(Records from a data collection)
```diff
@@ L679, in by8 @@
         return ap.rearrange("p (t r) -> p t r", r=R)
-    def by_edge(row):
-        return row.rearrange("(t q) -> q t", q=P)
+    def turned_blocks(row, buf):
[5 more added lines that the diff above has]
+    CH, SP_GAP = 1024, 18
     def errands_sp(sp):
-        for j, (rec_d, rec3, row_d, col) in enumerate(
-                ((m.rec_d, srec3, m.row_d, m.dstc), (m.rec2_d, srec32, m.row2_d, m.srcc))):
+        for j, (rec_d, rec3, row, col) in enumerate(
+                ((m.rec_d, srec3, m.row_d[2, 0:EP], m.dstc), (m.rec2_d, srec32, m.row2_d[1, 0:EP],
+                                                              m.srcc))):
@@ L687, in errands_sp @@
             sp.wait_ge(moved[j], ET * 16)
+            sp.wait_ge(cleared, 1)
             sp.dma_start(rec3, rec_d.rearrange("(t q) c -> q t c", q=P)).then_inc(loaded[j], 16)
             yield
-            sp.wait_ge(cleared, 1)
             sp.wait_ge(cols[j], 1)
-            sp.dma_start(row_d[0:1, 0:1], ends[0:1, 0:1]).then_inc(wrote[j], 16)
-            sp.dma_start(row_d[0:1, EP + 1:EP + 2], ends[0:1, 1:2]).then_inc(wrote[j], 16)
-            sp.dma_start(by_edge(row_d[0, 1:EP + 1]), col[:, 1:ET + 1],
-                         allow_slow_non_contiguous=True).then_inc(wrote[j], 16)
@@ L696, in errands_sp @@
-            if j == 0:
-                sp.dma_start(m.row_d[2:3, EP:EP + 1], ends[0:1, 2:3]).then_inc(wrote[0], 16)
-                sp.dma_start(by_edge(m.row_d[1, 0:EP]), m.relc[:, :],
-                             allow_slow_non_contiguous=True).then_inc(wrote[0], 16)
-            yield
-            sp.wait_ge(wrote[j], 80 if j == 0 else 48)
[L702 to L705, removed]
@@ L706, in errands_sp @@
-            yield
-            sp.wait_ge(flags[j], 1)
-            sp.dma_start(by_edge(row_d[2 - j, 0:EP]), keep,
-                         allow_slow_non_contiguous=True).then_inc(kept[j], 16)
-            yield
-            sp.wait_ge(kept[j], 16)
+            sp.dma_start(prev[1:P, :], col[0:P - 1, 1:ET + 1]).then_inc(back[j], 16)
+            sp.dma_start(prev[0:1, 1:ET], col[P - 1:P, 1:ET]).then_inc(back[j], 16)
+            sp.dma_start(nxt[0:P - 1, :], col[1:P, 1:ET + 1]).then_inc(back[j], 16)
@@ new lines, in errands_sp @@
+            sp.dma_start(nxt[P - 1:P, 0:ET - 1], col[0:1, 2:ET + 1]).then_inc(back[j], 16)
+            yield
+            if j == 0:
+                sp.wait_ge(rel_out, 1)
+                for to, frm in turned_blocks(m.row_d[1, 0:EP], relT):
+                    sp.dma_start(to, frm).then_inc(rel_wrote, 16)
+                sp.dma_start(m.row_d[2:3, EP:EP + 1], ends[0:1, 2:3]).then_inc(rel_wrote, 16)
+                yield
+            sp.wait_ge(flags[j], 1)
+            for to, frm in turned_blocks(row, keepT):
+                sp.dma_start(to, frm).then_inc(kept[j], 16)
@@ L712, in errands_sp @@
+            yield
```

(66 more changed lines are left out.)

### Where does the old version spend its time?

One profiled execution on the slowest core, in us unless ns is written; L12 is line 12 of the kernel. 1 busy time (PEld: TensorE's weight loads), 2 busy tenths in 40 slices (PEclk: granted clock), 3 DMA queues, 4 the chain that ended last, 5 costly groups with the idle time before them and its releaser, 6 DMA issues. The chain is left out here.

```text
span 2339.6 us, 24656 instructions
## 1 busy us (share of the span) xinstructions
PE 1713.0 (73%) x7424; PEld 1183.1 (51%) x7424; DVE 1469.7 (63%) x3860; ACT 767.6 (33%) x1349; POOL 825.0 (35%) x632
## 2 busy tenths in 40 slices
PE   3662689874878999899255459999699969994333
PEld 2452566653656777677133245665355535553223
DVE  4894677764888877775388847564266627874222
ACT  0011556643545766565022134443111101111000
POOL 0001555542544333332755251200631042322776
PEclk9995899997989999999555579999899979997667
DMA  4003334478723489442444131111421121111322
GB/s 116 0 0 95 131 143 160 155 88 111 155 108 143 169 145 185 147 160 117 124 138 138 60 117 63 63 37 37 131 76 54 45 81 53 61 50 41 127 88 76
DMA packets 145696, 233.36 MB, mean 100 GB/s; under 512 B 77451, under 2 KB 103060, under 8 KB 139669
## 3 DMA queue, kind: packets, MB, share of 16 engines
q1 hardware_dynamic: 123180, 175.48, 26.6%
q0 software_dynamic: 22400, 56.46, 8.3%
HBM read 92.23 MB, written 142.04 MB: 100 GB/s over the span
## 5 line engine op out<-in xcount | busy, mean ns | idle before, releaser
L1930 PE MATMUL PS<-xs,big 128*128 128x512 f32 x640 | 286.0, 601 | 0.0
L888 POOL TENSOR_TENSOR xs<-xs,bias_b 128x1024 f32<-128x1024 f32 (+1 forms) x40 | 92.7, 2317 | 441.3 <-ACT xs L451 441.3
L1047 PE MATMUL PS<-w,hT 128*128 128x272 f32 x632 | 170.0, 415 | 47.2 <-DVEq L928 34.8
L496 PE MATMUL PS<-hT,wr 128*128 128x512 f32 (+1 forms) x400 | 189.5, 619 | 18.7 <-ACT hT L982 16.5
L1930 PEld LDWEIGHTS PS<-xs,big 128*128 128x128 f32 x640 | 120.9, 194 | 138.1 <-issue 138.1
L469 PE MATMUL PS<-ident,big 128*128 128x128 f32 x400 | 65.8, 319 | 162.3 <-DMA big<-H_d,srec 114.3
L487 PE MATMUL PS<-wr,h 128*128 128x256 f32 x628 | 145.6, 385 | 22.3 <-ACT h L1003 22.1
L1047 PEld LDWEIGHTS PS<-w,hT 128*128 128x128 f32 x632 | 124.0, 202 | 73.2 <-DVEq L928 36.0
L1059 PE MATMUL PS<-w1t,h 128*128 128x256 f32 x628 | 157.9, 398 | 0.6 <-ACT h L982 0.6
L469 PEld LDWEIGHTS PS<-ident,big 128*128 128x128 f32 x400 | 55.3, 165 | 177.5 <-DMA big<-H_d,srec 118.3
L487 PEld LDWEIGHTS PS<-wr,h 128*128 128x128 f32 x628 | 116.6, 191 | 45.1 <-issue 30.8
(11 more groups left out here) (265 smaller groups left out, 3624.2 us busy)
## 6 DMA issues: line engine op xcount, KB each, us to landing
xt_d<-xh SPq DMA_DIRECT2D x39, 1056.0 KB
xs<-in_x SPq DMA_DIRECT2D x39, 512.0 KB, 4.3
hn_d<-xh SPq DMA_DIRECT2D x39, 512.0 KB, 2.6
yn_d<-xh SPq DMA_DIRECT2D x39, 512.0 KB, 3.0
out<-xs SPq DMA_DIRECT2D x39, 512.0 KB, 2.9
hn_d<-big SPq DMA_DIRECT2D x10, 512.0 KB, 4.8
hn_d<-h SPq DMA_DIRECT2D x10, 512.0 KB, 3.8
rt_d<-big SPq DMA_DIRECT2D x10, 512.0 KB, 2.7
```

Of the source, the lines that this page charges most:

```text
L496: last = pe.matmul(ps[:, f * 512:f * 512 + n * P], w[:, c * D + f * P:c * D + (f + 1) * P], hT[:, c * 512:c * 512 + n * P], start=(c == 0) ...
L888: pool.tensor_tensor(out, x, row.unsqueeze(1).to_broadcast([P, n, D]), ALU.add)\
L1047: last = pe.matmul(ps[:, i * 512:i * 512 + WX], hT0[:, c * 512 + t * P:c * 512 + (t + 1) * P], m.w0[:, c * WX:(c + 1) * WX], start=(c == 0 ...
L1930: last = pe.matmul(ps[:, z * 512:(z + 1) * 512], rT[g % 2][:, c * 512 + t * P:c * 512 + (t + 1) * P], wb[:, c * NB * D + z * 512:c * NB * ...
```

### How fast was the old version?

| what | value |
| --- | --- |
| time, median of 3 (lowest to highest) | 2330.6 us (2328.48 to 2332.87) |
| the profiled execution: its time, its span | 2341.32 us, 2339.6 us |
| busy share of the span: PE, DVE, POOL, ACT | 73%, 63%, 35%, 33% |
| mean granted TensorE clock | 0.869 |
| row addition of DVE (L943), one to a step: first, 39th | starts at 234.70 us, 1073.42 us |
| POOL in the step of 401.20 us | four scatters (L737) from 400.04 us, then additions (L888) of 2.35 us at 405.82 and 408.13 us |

--

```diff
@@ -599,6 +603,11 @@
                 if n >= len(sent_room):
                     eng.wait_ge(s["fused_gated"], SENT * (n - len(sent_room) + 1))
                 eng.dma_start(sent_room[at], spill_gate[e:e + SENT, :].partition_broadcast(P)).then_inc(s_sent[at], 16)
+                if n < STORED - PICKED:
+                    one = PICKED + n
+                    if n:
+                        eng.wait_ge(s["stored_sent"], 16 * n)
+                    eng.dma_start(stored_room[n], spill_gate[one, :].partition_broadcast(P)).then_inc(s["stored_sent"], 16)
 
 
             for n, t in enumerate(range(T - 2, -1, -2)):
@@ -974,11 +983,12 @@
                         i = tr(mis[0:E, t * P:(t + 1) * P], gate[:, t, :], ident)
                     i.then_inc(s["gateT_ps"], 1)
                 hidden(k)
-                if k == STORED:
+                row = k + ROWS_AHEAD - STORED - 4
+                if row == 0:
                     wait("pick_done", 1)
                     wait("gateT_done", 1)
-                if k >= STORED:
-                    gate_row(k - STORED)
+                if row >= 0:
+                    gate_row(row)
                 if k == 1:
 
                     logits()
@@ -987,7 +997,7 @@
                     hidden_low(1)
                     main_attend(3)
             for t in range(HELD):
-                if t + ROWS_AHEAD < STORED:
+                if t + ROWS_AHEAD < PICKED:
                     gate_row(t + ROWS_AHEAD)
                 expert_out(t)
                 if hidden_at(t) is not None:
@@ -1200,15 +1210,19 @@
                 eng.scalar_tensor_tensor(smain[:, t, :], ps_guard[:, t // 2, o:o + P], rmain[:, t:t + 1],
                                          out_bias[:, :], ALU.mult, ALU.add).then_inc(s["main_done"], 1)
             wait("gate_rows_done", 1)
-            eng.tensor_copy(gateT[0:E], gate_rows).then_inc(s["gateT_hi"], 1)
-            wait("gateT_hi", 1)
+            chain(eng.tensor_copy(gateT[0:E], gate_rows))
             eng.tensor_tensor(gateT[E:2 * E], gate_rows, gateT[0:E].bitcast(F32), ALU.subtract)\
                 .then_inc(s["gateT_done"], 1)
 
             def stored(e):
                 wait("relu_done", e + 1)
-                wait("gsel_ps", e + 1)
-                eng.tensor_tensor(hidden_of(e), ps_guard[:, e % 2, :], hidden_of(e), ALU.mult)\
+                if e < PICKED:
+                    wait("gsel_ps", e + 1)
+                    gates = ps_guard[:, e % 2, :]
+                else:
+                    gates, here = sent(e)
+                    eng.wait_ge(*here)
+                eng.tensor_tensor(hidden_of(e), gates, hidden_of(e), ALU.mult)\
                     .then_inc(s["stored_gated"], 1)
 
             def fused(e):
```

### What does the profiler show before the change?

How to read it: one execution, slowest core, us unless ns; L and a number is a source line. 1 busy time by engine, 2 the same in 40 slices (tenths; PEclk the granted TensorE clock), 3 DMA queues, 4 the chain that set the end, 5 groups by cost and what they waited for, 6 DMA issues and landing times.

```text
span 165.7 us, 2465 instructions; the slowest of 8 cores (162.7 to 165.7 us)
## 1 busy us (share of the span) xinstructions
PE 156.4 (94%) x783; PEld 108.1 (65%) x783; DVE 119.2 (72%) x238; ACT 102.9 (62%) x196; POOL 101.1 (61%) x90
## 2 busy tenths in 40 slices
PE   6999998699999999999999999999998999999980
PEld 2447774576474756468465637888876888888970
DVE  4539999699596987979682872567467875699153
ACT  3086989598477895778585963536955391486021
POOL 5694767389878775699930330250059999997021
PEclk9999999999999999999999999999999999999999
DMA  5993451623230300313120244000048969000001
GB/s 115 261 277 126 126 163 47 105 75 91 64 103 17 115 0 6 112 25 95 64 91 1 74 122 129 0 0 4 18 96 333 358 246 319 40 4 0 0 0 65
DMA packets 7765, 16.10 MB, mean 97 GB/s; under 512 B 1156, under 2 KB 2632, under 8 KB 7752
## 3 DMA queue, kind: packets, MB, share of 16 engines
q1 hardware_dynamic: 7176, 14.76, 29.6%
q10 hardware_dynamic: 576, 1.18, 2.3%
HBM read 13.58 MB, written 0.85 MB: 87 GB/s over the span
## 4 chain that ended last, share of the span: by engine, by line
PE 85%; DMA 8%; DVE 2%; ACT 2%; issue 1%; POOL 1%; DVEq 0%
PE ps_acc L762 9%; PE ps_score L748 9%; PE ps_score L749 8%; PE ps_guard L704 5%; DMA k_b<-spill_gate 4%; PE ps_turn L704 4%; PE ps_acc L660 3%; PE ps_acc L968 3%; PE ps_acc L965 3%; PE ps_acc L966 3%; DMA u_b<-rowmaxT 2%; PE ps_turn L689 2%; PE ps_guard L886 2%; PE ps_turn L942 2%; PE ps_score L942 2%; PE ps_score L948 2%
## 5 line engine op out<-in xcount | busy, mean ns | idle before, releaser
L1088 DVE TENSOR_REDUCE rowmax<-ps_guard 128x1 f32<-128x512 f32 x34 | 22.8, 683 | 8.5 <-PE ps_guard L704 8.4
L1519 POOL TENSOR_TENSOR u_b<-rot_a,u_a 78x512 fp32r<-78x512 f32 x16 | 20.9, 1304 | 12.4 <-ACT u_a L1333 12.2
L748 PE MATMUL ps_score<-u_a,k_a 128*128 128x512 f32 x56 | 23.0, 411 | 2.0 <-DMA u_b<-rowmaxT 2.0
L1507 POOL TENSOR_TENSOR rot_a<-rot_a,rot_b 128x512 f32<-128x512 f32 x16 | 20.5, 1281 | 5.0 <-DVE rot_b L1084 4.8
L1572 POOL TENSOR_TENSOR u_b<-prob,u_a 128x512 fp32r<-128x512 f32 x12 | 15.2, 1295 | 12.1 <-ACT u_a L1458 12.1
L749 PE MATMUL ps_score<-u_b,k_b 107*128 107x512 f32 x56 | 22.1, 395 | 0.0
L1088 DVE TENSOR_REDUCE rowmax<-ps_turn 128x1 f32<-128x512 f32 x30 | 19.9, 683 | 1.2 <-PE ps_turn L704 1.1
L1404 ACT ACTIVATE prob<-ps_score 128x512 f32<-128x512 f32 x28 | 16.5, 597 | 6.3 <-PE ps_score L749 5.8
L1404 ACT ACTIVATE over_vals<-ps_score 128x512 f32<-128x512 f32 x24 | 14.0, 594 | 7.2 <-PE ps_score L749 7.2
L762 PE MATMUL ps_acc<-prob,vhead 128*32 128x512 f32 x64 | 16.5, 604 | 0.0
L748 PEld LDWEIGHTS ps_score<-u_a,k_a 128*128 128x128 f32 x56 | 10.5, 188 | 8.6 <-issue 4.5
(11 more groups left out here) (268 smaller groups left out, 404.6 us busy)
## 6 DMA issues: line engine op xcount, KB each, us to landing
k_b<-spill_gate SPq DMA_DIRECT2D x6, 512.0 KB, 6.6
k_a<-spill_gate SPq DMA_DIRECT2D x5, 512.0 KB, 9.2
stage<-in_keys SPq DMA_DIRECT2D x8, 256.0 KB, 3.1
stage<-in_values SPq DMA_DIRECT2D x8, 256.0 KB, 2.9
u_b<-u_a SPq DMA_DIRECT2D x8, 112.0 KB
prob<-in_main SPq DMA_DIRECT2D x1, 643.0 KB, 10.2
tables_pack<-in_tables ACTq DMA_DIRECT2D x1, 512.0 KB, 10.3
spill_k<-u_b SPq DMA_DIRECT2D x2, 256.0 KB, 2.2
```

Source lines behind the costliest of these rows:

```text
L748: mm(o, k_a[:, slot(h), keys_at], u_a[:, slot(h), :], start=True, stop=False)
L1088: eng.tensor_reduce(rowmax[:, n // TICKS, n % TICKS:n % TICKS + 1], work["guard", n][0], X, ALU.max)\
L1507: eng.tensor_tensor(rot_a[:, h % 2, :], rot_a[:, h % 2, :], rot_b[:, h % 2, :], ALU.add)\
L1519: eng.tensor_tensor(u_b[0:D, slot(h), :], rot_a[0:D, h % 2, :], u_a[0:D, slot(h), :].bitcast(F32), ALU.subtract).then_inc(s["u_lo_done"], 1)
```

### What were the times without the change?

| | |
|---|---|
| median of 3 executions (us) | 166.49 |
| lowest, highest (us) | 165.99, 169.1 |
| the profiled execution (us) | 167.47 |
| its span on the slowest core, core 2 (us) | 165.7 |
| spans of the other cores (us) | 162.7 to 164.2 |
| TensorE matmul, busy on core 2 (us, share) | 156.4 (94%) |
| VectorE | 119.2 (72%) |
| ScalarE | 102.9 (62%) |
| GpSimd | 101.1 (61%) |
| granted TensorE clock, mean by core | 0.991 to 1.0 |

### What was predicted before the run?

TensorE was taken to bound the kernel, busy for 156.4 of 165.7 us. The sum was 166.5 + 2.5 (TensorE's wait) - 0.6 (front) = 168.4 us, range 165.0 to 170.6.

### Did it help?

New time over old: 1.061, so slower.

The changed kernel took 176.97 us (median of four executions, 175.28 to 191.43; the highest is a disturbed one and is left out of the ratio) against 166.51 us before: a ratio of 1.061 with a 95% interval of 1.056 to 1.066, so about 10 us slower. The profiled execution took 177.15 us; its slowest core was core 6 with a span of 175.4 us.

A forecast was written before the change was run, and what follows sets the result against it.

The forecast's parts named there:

▶ [Exercise objective]: From the entries, report every line in which the string "kept" occurs.

▶ [Answer section]:
-                         allow_slow_non_contiguous=True).then_inc(kept[j], 16)
-            sp.wait_ge(kept[j], 16)
+                sp.dma_start(to, frm).then_inc(kept[j], 16)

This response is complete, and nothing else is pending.